Yahweh, again, is very Lovecraftian.  He is a nonphysical being (Deuteronomy 4:15-20) that has power to bring about any logically possible thing and that demands worship at the expense of the very life of anyone who would worship any other being or natural body (Deuteronomy 13:6-10, 17:2-6).  He can order his human servants to exterminate entire communities of his mortal opponents (1 Samuel 15:1-3), something that could not possibly be evil for the aforementioned reasons if it truly corresponds to God's nature even though the Amalekites and many moderners might have felt otherwise.  He can bestow disease or health as he wishes (Deuteronomy 7:15), the non-sadistic (Ezekiel 33:11), morally upright equivalent of Lovecraft's Nyarlathotep in a sense.  On multiple levels, the Biblical Yahweh is thoroughly eldritch, albeit a very moralistic entity whose very character is the standard of morality to the terror of subjectivist or culturally relativistic fools; they are fools, of course, because such philosophies are false whether or not Christianity is true since they are logically impossible.

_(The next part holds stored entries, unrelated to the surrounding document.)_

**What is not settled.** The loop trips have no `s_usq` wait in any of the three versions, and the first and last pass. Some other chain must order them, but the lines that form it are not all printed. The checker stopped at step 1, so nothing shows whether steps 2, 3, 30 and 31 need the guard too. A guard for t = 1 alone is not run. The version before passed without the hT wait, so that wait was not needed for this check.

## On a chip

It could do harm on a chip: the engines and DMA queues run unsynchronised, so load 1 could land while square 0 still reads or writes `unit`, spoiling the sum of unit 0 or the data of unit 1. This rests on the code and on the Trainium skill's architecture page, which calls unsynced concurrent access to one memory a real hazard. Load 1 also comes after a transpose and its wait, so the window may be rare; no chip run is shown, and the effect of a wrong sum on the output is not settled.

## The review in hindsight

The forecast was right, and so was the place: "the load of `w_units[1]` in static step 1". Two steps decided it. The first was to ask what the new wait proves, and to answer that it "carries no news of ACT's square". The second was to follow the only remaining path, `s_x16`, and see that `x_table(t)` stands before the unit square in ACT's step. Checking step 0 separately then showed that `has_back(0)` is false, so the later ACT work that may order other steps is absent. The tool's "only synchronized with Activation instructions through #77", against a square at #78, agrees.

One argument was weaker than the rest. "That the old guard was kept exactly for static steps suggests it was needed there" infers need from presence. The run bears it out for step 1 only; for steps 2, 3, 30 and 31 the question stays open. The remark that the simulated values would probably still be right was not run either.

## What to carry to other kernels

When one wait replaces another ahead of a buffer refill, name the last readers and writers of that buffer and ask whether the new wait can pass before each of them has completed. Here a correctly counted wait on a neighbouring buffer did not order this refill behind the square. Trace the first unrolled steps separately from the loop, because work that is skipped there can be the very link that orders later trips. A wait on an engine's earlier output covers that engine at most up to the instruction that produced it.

There are several reasons why Yahweh might not be thought of as a Lovecraftian type of being in spite of all these things.  Some people, even if they wildly, willfully misinterpret the Bible and still think of themselves as rational or as Christians, like to think of Yahweh as if he is on their side because he has such unconditionally extreme love for them that he would not "ever" burn them to a second death in hell, or that he would not turn his back on them, as he threatens to do even to sinners who were very righteous beforehand (Ezekiel 33:12-16), though these so-called Christians uncaringly disobey commands of the Torah that Jesus does not abolish whatsoever (Matthew 5:17-19).  Also, while Lovecraft's god Azathoth and his other supernatural or extraterrestrial beings are seemingly amoral, Yahweh's explicit moralistic bent is another major reason why some people do not think of Yahweh in connection with cosmic horror.  Moralism and nihilism, though, are not what determines if something pertains to many key elements of Lovecraftian cosmic horror, though Lovecraft's own stories are at best absurdist and at worst nihilistic.  The Bible does present God as a source of genuine cosmic horror for the wicked and as an entity with many qualities of a Lovecraftian being.